## Work instruction
In the entries below, find the lines that contain the word "packets" and copy them.

## Material provided
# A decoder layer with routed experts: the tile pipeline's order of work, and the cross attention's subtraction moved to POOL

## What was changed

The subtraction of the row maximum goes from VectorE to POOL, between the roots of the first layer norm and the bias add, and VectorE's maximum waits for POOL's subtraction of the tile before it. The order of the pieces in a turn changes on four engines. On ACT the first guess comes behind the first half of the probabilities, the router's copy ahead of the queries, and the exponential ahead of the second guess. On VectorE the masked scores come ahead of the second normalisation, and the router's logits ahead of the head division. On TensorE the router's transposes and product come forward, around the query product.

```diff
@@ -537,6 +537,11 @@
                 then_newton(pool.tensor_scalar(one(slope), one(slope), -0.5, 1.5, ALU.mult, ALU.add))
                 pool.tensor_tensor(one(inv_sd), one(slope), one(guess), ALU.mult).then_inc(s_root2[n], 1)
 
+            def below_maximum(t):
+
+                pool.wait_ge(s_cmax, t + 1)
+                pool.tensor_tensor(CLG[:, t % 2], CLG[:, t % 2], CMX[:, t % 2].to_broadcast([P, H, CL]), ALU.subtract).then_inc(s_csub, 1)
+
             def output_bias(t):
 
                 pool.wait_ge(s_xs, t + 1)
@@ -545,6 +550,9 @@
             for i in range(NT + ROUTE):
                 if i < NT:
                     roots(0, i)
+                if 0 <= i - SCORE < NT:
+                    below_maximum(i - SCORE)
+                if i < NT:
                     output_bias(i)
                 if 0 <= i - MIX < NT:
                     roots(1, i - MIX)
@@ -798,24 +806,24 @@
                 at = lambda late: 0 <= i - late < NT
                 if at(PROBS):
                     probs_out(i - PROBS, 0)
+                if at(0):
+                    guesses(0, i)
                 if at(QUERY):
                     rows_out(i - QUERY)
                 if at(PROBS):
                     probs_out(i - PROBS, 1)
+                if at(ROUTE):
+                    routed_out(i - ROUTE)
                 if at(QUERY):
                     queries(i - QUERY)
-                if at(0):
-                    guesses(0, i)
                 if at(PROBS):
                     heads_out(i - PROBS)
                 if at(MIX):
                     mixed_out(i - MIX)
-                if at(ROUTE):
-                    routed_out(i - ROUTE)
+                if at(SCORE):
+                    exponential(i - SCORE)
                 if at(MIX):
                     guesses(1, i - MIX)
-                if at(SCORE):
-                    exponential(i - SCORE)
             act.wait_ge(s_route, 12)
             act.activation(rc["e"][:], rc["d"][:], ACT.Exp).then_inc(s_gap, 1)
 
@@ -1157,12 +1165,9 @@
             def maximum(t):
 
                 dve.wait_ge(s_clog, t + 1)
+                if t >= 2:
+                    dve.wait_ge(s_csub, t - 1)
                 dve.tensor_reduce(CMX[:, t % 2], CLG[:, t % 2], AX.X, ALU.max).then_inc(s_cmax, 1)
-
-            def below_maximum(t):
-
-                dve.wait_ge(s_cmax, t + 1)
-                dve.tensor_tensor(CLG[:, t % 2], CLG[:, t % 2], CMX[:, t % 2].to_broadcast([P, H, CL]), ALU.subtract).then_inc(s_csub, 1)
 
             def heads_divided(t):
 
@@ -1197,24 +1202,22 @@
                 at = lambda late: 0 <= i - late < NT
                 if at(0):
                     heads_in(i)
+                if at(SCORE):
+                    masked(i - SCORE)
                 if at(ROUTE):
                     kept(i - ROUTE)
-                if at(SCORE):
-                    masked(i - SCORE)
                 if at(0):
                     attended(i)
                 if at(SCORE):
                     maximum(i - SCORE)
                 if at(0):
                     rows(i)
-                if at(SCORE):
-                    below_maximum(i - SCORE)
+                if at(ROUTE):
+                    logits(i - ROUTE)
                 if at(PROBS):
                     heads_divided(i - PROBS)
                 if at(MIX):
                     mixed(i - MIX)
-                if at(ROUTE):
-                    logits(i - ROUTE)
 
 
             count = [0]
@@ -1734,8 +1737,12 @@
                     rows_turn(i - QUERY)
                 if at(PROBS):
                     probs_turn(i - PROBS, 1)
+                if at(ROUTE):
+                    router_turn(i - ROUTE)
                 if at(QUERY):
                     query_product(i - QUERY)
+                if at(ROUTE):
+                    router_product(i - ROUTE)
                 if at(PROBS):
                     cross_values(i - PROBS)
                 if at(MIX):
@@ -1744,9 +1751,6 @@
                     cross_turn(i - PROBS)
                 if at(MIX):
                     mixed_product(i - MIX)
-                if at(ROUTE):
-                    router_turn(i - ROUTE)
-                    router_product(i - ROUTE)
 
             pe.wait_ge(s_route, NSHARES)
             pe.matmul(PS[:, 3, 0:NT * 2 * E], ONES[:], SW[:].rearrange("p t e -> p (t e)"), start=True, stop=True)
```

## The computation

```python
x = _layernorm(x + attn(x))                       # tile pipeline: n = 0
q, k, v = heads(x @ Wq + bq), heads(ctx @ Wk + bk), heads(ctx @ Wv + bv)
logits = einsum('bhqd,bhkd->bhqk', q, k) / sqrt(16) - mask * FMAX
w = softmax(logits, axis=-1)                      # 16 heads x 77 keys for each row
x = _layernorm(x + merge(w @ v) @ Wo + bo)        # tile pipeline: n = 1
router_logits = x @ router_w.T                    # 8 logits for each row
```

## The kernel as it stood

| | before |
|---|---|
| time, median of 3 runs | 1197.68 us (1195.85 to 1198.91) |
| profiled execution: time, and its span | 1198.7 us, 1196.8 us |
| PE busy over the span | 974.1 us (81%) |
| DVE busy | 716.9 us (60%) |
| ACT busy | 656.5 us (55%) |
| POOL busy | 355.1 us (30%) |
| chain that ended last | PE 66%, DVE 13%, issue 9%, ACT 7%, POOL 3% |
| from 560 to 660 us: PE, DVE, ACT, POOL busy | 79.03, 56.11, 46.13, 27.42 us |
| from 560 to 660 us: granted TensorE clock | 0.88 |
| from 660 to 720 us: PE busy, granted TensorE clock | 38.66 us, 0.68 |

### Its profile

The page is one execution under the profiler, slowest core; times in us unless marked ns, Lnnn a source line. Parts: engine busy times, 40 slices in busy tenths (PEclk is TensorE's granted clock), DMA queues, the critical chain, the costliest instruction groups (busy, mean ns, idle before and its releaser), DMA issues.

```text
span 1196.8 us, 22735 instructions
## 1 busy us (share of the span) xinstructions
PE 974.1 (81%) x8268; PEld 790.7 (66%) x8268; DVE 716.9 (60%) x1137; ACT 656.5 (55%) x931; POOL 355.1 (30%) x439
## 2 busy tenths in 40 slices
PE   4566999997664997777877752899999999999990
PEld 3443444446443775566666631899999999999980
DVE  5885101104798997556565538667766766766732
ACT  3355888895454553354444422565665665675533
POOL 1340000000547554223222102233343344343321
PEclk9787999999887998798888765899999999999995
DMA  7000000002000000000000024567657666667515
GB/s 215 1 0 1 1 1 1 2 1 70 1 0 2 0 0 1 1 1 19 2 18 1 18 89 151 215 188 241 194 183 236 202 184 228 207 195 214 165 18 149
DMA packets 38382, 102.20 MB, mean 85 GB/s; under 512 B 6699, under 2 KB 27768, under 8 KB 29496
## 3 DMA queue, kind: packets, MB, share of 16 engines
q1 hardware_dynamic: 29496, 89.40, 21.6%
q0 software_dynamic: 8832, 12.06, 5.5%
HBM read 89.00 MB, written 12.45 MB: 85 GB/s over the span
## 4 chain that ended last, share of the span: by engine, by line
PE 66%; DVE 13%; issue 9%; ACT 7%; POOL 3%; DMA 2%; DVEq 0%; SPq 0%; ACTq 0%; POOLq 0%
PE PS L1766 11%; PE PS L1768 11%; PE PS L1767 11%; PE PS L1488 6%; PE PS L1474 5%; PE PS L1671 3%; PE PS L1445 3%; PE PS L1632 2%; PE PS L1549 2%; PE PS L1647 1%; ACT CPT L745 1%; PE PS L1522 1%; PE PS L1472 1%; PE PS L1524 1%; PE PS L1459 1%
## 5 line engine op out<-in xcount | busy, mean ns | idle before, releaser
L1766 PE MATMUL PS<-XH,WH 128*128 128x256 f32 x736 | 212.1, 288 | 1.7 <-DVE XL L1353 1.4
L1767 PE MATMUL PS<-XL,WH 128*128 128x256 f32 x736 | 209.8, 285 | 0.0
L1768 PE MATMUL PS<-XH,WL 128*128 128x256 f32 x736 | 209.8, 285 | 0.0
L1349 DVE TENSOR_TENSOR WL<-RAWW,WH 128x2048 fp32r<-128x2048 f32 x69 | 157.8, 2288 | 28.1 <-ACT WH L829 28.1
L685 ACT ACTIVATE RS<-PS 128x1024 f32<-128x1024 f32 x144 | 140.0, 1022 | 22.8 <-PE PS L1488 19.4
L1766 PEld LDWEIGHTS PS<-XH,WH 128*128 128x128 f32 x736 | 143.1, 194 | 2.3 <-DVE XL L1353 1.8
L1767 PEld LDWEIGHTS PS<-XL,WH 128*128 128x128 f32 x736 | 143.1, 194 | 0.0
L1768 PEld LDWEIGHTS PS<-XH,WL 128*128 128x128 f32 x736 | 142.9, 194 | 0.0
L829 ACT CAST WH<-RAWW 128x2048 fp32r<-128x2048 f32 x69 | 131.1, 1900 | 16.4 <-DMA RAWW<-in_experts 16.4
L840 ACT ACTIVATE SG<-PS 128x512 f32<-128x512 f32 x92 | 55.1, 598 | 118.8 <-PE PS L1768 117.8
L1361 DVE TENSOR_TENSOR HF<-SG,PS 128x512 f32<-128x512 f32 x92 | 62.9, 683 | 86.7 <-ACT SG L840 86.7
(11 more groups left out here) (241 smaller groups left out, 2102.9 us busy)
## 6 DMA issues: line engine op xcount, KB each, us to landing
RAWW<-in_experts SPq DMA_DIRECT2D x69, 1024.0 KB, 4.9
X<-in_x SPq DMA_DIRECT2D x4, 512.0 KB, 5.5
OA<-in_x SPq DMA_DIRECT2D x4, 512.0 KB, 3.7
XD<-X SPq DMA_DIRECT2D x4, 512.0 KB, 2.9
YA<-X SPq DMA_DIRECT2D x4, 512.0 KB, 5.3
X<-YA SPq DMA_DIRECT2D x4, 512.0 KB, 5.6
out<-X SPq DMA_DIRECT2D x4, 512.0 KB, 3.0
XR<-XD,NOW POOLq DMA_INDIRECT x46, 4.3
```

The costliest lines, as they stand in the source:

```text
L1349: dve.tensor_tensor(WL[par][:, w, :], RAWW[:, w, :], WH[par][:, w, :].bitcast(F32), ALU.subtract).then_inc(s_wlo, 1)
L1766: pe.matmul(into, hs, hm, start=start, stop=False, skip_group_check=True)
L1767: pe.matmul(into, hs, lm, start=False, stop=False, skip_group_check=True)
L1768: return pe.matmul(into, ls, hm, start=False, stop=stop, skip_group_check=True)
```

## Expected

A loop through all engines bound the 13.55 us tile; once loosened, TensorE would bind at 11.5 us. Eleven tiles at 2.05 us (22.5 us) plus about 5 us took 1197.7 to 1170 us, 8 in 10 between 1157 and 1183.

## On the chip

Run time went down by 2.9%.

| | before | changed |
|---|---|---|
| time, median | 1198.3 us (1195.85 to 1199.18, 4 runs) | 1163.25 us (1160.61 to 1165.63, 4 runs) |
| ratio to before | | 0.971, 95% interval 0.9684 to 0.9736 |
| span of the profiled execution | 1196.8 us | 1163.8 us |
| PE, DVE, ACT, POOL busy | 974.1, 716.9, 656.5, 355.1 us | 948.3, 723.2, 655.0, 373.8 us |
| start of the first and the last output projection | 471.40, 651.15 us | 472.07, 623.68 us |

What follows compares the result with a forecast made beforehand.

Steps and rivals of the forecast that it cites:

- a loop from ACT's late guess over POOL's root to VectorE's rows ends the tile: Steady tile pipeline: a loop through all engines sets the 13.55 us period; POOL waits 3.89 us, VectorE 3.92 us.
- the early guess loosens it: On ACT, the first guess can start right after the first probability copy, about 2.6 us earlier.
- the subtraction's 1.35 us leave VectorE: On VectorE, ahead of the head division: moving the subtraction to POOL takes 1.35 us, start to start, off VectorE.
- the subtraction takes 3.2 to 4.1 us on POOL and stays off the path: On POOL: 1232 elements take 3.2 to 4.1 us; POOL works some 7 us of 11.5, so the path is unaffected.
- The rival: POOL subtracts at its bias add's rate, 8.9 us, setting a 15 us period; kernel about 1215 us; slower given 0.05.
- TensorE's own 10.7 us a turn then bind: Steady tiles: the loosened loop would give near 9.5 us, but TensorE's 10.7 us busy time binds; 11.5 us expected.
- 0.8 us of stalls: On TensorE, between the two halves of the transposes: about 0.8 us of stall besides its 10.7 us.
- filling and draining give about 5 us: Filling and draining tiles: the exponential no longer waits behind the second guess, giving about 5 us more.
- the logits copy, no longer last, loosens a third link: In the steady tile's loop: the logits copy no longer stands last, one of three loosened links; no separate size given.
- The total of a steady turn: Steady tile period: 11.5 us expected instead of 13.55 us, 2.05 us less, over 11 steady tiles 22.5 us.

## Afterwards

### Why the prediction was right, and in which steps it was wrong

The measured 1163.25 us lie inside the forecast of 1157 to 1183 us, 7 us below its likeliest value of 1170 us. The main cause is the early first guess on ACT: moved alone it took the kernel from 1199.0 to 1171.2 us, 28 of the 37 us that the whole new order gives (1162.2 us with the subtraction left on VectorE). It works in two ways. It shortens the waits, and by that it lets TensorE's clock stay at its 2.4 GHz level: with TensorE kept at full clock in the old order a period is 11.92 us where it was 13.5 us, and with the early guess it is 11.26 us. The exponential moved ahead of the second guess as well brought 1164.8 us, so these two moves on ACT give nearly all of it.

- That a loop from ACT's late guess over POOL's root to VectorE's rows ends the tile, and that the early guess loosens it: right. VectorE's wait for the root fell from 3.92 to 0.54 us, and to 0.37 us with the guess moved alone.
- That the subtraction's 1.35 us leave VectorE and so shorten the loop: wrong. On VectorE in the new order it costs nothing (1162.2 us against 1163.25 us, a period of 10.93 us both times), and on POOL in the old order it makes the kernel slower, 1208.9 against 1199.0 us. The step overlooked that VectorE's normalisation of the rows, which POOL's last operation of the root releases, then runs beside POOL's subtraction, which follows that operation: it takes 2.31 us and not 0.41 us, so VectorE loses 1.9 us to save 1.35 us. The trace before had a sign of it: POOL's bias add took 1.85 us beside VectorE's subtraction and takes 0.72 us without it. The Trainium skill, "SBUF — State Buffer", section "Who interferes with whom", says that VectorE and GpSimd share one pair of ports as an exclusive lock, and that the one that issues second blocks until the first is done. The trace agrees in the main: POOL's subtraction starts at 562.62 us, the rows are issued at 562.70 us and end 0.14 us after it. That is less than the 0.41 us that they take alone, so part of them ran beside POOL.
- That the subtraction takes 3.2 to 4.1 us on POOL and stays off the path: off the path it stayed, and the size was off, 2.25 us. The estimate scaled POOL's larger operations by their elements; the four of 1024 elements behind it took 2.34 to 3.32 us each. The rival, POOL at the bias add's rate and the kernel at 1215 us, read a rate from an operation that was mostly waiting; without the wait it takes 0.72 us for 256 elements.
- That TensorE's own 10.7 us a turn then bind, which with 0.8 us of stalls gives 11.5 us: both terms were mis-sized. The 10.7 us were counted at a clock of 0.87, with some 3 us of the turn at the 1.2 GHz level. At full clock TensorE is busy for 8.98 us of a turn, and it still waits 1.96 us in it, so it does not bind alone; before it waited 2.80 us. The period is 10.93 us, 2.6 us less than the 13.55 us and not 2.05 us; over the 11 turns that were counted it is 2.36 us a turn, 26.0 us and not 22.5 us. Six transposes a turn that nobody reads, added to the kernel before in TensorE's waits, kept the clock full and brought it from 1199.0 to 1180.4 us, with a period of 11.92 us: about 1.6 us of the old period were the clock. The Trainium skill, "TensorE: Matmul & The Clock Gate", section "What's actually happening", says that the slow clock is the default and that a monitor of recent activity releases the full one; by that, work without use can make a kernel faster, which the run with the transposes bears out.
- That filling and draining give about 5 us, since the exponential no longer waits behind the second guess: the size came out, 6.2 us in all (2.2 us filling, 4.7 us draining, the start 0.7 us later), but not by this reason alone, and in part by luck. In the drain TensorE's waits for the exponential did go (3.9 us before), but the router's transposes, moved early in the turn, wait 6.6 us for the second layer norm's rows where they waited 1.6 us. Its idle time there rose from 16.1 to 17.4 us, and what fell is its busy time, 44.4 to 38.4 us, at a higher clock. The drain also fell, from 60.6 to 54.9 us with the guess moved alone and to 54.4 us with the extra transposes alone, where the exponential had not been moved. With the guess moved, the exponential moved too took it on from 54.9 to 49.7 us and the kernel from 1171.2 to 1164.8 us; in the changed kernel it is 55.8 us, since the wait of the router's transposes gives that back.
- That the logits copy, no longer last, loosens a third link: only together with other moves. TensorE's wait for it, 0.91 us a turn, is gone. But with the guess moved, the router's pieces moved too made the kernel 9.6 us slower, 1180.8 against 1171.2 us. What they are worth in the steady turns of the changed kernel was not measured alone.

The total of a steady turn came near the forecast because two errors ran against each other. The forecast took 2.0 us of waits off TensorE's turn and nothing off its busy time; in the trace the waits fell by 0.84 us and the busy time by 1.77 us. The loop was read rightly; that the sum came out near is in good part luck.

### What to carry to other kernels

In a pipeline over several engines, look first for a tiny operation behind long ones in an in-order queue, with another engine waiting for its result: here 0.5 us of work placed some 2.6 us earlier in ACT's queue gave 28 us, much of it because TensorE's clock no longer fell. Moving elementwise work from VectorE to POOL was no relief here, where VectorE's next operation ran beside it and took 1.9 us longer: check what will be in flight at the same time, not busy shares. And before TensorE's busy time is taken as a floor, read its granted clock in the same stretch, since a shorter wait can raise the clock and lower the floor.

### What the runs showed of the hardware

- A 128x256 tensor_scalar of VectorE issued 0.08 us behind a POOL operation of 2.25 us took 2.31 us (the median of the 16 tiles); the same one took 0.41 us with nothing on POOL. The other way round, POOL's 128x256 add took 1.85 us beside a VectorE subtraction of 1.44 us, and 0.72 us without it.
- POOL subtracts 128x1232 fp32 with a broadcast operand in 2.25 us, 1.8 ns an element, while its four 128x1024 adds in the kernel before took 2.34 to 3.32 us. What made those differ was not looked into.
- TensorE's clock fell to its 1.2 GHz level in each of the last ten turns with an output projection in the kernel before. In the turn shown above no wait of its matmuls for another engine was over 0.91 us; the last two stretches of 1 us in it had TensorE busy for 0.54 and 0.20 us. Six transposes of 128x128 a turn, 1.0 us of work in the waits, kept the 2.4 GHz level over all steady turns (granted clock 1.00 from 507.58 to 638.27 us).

## Response to this exercise
DMA packets 38382, 102.20 MB, mean 85 GB/s; under 512 B 6699, under 2 KB 27768, under 8 KB 29496
## 3 DMA queue, kind: packets, MB, share of 16 engines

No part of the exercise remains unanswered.